In this paper, attractors and transients of the Rabinovich–Fabrikant (RF) are differentiated via their lifetime and it is shown numerically that some HCAs of the RF system present the characteristics of SNAs. For this purpose, the spectrum $\mathsf{\Lambda }$ of the finite-time local Lyapunov exponents (LEs), the ‘0-1’ test (Appendix A), the two-sided Power Spectral Density (PSD) determined for one component, the Correlation Dimension ($D_2$), and the Recurrence Plot (RP) (Appendix B) are used. Additionally, histograms and the difference between two close trajectories are utilized to differentiate SNAs from chaotic attractors.

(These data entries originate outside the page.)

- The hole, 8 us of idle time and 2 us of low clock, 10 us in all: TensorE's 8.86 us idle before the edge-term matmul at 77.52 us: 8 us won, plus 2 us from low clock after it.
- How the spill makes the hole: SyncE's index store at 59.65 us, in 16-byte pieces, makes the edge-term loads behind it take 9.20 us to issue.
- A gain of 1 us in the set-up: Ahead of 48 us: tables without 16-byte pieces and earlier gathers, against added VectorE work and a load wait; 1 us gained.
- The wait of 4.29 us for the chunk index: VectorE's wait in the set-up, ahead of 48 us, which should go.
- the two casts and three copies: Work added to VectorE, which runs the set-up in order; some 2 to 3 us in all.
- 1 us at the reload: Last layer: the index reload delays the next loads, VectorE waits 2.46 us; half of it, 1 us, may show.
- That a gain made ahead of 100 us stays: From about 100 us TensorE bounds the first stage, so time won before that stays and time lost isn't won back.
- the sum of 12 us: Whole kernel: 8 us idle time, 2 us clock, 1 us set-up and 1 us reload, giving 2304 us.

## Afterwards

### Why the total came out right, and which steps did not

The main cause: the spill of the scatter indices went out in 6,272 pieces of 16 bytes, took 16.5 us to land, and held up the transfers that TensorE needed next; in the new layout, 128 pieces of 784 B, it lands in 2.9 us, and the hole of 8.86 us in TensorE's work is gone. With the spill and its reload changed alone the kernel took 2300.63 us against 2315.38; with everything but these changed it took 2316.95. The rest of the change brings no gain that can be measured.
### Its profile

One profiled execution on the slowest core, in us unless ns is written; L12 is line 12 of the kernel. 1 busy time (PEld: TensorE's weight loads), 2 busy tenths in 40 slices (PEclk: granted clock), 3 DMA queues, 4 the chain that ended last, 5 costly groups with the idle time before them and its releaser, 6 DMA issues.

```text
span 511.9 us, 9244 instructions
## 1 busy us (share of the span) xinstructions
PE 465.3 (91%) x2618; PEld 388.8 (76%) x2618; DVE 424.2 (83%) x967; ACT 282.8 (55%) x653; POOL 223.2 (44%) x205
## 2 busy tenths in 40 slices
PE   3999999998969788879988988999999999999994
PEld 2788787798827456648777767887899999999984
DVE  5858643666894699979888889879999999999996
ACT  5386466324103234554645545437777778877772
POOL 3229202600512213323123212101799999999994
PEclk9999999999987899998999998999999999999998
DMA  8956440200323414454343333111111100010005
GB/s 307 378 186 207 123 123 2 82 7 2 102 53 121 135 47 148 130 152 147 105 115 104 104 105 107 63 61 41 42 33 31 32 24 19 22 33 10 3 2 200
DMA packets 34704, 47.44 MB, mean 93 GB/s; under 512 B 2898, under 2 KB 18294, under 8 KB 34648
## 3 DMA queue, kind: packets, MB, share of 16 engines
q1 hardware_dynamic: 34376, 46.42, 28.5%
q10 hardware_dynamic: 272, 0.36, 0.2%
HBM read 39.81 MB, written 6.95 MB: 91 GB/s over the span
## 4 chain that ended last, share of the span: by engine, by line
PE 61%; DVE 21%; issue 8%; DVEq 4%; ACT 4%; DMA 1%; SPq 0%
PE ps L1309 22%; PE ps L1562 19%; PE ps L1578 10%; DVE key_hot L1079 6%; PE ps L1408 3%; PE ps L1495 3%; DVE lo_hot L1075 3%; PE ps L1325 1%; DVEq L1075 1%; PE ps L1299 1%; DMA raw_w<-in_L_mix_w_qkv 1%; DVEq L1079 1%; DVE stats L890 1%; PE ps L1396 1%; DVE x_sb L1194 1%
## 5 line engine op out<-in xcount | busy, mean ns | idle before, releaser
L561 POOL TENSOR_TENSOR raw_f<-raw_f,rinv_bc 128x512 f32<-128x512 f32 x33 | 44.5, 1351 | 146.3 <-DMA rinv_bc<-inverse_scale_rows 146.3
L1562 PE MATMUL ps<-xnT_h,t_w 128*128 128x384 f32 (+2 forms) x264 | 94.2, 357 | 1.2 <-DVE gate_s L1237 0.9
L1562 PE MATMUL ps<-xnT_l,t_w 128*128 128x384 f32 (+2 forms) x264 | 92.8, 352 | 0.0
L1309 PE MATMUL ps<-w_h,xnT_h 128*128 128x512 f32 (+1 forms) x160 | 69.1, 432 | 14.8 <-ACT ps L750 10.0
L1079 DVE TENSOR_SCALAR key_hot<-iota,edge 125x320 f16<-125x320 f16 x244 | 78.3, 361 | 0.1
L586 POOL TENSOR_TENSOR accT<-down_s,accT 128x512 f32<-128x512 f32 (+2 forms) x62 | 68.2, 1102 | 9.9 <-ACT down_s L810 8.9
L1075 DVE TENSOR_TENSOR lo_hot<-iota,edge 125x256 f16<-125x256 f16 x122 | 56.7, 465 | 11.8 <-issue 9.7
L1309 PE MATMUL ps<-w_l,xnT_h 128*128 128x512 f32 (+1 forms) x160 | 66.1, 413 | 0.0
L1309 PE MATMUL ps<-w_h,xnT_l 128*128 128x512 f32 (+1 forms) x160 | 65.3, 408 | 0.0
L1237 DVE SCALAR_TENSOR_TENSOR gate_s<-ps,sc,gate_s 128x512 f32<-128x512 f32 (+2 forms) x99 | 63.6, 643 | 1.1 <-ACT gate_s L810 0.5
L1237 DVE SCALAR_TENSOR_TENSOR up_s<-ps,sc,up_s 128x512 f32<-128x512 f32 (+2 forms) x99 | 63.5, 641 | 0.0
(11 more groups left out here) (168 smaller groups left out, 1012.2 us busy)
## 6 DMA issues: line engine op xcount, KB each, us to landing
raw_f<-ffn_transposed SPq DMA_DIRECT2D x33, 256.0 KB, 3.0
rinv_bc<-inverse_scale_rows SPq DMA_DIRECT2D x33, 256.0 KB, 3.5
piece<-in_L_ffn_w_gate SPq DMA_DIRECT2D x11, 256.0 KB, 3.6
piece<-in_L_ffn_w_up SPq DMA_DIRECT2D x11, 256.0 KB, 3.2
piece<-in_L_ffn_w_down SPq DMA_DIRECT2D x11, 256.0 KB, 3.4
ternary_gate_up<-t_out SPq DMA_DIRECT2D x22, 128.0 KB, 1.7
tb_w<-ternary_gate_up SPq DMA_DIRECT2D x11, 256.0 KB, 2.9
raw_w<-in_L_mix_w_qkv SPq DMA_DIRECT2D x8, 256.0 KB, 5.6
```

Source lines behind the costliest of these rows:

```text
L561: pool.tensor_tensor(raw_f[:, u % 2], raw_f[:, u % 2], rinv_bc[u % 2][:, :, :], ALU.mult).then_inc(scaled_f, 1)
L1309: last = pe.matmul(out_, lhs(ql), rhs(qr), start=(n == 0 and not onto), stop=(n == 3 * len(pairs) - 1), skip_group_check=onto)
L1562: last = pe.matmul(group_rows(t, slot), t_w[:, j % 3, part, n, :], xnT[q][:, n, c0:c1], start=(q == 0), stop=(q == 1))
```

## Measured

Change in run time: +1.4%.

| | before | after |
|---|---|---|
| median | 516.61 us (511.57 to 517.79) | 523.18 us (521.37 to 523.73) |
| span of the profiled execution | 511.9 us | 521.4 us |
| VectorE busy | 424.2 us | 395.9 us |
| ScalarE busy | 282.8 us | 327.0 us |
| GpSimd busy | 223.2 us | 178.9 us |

This paper is organized as follows: Section 2 presents the Rabinovich–Fabrikant system with some representative attractors and Section 3 shows that the system has hidden strange nonchaotic attractors (HSNAs). The Appendix A, Appendix B, Appendix C present the notions of the ‘0-1’ test and the recurrence plot. Finally, the conclusion in Section 4 ends the paper.

2. Hidden Attractors in RF System

The RF system [24,25], arising from the modulation instability in a nonequilibrium dissipative medium, is modeled by:

$$\begin{array}{c}{\stackrel{.}{x}}_1=x_2\left(x_3-1+x_1^2\right)+a{x}_1,\hfill \\ {\stackrel{.}{x}}_2=x_1\left(3x_3+1-x_1^2\right)+a{x}_2,\hfill \\ {\stackrel{.}{x}}_3=-2x_3\left(b+x_1{x}_2\right),\hfill \end{array}$$

where a and b are some real positive parameters and b is the bifurcation parameter.

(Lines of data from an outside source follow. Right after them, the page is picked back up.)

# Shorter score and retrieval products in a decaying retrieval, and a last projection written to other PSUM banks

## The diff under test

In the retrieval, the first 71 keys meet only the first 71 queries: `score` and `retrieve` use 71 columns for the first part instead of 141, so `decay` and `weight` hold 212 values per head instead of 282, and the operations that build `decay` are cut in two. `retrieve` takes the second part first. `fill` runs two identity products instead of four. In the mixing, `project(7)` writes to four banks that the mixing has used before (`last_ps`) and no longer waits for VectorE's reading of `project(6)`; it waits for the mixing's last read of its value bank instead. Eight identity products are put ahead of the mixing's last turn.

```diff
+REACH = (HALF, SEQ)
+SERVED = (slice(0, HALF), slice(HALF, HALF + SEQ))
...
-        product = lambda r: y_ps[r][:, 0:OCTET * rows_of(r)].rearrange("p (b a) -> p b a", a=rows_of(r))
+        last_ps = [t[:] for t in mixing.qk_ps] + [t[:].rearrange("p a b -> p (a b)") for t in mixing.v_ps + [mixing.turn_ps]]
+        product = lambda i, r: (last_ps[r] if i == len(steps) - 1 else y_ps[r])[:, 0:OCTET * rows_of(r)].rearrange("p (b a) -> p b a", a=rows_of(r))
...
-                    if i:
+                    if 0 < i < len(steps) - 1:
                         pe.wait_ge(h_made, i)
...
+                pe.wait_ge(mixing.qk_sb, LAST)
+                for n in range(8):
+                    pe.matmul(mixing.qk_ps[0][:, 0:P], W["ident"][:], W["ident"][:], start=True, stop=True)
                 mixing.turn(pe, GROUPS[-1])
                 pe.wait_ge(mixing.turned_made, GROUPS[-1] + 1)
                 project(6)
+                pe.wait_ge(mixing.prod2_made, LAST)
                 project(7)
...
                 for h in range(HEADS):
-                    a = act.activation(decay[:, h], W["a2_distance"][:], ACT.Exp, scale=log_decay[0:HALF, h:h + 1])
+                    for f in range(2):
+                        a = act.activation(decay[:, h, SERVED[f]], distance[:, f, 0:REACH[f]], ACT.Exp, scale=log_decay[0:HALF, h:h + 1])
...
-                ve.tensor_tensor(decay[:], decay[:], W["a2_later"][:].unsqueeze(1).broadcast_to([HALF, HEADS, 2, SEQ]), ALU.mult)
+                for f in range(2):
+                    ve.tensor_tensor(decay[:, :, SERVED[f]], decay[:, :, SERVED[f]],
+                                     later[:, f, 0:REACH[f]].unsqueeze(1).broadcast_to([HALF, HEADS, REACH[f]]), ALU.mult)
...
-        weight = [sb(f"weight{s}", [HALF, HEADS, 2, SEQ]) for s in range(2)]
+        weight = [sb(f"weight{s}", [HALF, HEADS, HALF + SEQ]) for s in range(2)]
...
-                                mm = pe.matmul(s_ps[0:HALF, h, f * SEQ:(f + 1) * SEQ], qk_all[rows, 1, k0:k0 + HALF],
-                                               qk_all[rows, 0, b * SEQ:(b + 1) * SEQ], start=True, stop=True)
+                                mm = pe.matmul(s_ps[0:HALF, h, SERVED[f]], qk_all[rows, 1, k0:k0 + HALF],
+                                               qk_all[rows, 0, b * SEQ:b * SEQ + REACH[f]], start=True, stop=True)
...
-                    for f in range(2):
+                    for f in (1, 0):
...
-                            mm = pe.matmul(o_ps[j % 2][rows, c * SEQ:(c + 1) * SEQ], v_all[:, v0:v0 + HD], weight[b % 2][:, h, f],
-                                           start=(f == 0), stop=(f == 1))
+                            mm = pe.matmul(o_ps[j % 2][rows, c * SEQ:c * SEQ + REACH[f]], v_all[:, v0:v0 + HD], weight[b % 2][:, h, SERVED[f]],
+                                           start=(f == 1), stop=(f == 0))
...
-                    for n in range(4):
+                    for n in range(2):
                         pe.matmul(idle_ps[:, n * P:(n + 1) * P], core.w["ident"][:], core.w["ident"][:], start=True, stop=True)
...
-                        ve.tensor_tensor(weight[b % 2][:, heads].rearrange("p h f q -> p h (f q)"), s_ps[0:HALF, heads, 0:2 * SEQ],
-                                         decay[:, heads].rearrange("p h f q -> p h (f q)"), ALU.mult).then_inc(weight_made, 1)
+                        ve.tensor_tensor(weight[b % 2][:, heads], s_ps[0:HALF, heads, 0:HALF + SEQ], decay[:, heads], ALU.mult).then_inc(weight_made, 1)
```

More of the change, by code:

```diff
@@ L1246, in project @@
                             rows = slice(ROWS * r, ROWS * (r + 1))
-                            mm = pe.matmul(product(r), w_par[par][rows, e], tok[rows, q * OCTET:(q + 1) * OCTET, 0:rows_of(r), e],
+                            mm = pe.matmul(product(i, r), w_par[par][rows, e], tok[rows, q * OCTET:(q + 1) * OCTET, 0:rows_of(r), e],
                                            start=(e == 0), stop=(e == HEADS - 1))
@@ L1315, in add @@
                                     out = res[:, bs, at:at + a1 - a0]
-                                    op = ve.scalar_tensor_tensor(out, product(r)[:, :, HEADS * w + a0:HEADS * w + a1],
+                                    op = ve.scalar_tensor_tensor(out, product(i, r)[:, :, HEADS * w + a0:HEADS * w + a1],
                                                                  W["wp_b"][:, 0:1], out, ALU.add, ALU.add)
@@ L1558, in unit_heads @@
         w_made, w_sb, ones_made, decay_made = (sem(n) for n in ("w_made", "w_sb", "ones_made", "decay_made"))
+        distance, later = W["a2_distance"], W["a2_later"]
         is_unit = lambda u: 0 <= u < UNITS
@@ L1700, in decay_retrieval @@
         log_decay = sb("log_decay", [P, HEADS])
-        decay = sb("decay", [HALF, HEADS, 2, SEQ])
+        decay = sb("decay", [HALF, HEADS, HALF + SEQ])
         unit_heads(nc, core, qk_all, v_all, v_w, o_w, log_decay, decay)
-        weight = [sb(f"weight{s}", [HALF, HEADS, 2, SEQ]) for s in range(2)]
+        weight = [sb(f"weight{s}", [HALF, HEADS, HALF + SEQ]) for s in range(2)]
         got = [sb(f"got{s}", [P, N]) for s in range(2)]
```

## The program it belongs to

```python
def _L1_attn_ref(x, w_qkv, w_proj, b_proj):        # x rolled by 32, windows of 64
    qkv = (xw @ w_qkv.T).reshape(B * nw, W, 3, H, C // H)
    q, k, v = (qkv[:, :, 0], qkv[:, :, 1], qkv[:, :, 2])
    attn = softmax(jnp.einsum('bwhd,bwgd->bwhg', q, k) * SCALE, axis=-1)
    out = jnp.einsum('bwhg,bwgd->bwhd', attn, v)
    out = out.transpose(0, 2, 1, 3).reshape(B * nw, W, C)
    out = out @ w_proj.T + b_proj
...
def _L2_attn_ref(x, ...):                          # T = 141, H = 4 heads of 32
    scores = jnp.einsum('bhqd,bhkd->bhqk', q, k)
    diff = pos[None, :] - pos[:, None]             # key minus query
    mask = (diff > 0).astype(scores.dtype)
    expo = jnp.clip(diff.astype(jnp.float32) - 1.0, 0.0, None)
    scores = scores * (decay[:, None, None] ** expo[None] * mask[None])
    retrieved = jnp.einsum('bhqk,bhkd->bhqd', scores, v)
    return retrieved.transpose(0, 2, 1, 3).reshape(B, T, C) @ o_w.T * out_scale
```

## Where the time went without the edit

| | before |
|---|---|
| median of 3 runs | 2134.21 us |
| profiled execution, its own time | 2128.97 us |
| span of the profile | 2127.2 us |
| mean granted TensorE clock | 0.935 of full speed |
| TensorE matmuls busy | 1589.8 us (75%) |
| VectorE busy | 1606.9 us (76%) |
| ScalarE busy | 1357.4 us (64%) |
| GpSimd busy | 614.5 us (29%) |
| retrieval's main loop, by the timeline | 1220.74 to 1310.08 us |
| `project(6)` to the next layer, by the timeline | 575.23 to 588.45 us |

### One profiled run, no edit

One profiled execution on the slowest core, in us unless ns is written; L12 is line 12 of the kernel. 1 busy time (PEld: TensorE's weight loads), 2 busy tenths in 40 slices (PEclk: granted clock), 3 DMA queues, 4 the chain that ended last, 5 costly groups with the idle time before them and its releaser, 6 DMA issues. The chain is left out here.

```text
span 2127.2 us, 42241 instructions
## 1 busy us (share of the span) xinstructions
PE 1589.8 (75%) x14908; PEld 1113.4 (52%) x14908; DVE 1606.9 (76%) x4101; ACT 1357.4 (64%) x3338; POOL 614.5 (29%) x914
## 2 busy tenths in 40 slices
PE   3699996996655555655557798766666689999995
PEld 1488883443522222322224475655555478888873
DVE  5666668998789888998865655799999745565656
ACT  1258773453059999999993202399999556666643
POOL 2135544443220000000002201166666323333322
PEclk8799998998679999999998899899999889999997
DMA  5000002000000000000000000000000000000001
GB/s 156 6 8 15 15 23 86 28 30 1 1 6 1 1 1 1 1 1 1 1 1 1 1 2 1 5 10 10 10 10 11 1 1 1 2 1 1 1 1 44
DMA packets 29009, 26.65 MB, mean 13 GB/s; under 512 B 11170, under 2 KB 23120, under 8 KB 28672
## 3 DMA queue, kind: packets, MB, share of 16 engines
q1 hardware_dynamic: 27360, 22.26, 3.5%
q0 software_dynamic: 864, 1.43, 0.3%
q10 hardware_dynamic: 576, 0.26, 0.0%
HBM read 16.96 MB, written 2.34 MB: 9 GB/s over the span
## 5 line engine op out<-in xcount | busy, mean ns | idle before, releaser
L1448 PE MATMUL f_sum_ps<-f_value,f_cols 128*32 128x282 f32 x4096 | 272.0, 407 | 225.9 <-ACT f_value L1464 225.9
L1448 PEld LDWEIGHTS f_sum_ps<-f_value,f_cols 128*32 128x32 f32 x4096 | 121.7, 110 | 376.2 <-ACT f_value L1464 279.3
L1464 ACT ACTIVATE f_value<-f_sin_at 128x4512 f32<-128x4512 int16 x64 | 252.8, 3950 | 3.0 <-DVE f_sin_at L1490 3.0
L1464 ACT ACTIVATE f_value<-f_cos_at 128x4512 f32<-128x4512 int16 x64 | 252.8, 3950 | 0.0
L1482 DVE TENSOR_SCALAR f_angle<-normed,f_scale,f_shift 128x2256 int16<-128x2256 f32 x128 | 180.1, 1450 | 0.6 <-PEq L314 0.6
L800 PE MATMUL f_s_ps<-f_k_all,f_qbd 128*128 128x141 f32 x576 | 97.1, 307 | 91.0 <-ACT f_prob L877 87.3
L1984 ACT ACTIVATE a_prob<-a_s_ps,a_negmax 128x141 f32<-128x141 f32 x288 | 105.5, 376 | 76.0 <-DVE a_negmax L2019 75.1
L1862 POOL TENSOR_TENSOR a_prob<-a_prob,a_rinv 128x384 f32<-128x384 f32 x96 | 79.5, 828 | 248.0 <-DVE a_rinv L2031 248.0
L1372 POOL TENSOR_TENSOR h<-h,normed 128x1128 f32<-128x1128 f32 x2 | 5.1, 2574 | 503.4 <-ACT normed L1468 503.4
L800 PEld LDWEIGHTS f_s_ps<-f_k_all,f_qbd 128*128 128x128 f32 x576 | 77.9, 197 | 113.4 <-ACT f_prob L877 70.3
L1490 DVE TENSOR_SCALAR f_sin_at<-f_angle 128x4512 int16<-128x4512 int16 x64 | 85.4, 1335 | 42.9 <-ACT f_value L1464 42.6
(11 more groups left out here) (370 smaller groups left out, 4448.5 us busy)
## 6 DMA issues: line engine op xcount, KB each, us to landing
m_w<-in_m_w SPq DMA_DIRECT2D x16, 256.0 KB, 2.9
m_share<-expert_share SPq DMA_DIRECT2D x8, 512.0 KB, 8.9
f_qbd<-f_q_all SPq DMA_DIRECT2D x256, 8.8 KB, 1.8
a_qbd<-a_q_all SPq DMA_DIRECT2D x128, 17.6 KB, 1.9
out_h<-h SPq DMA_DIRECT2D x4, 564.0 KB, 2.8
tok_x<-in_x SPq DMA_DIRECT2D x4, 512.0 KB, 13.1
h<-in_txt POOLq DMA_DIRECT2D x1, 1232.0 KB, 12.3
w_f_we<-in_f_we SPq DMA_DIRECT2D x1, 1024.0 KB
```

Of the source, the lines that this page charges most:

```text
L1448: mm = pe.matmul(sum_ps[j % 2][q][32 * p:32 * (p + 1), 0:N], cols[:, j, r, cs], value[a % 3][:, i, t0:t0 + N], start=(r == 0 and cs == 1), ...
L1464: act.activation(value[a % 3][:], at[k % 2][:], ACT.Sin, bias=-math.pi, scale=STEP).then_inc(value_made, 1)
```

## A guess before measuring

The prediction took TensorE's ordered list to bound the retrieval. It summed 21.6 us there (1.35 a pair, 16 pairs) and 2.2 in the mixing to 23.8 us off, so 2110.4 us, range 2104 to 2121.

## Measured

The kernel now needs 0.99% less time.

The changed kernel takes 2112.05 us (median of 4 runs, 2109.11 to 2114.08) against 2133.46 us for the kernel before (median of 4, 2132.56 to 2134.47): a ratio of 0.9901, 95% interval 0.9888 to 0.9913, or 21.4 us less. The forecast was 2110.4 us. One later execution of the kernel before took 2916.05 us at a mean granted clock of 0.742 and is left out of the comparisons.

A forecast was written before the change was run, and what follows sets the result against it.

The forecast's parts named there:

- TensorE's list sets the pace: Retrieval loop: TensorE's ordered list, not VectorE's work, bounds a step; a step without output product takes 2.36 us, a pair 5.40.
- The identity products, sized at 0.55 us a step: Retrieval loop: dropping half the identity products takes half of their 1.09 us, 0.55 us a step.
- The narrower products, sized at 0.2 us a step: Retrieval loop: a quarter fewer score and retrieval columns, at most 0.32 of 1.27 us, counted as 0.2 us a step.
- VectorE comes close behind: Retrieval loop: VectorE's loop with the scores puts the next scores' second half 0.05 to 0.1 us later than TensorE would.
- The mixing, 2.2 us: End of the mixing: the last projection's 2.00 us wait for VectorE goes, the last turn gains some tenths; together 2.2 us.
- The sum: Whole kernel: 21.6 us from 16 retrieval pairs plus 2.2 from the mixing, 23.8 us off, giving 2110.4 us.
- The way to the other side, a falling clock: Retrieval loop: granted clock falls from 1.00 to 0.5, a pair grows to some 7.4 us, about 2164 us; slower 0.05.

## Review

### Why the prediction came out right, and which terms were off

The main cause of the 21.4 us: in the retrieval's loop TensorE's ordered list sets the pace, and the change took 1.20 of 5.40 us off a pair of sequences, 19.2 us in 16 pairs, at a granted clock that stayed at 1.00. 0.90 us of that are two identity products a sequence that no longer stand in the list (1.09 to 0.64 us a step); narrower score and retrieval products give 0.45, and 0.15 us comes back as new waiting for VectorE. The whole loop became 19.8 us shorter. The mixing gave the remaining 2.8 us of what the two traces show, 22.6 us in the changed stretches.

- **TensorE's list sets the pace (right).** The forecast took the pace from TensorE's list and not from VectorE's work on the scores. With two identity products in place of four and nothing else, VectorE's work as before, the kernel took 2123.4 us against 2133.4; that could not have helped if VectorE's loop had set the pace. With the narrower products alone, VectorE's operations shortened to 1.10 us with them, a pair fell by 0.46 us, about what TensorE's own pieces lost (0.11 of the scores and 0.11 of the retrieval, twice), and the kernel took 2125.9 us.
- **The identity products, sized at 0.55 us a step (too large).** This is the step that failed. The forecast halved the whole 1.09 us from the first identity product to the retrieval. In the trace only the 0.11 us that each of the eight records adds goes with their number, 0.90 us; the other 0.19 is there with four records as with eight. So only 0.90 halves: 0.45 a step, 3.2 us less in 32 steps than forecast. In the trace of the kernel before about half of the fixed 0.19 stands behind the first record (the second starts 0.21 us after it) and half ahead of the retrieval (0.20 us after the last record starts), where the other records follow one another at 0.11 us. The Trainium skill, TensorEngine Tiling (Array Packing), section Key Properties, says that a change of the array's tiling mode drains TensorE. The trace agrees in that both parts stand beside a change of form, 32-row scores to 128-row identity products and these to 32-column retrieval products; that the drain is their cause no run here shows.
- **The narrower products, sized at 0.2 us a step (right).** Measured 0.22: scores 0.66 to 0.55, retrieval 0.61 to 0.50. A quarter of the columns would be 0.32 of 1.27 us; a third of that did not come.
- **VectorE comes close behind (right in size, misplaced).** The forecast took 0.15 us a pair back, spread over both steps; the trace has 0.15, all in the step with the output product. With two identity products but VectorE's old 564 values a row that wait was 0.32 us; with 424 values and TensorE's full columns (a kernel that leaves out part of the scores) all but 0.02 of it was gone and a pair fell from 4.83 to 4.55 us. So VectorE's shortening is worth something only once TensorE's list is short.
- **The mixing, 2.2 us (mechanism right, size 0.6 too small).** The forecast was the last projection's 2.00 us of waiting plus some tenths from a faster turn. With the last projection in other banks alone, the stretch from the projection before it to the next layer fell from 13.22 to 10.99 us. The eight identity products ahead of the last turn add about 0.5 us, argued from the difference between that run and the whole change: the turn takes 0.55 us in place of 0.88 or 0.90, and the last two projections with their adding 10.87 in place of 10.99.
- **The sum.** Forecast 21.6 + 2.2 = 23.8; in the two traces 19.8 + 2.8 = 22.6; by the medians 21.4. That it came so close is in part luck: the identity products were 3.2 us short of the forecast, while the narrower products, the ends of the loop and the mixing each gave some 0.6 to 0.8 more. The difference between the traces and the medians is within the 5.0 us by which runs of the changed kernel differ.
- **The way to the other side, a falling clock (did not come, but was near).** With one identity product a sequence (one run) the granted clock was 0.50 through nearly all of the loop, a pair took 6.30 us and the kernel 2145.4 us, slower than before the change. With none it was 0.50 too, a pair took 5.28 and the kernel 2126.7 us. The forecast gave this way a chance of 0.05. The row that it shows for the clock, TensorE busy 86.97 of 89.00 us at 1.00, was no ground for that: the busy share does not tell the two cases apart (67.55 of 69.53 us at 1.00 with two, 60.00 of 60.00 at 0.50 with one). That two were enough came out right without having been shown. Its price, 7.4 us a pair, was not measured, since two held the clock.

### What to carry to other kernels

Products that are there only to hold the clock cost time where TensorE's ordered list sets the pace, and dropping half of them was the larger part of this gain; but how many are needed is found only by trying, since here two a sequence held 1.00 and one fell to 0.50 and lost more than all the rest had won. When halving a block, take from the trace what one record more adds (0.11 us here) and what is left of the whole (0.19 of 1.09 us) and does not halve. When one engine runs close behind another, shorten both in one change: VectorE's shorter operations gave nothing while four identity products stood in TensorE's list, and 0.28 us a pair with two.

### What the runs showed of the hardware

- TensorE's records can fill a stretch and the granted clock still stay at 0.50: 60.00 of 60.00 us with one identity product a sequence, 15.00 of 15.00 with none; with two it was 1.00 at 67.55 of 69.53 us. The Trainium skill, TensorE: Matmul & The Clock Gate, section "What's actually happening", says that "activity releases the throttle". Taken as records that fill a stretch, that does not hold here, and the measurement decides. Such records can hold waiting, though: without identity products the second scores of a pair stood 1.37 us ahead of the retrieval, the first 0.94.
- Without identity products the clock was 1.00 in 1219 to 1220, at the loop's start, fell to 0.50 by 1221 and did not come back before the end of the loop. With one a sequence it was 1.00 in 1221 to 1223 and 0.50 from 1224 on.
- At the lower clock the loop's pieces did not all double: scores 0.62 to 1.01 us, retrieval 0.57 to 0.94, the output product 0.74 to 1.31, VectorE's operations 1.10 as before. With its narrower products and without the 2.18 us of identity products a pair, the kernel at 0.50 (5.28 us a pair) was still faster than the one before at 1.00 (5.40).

The system has extremely rich dynamics, presenting coexisting attractors, SE chaotic attractors (SECAs), and HCAs [26]. The equilibria of the system are:

$$\begin{array}{c}{X}_{1,2}^{*}\left(\mp \sqrt{{\displaystyle \frac{b{R}_1+2b}{4b-3a}}},\pm \sqrt{b{\displaystyle \frac{4b-3a}{R_1+2}}},{\displaystyle \frac{a{R}_1+R_2}{\left(4b-3a\right)R_1+8b-6a}}\right),\hfill \\ X_{3,4}^{*}\left(\mp \sqrt{{\displaystyle \frac{b{R}_1-2b}{3a-4b}}},\pm \sqrt{b{\displaystyle \frac{4b-3a}{2-R_1}}},{\displaystyle \frac{a{R}_1-R_2}{\left(4b-3a\right)R_1-8b+6a}}\right),\hfill \end{array}$$

and $X_0^{*}(0,0,0)$, with:

$$R_1=\sqrt{3a^2-4ab+4}\mathrm{and}{R}_2=4a{b}^2-7a^{2}b+3a^3+2a.$$

Due to the general instability of chaotic solutions and due to the particular sensibility of the RF system to numerical integration, the dedicated numerical methods implemented in known software cannot be used here with 100% confidence, especially for long-time integration, because global errors increase with the size of the integration interval [27,28]. To numerically integrate the RF system, in this paper Matlab solver ode45 is used. To note that the system presents some stiffness characteristics (the $x_3$ component of the solution decreases faster than $x_{1,2}$ [29]). However, the matlab solvers for stiff systems give, in this case, similar results). Most importantly, the numerical results cannot be improved by decreasing the integration step, since the integration error has an extremum as a function of the integration step-size [30]. Another approach would be higher-accuracy calculations, but this approach has restrictions: on one hand, the way to decrease the error is narrow; on another hand, the number of operations needed, if a very small integration step-size is used, could increase dramatically (see [30] and the references therein). Additionally, note that it is possible to have reliable numerical simulations only in a relatively small time interval [31,32,33]. For example, for the classical Lorenz system, it is a real challenge to get solutions with small errors (in the sense that the largest error between two computed solutions for small but different time-steps has a tolerance of $5\times {10}^{-14}$) for $t\in [0,100]$ [31].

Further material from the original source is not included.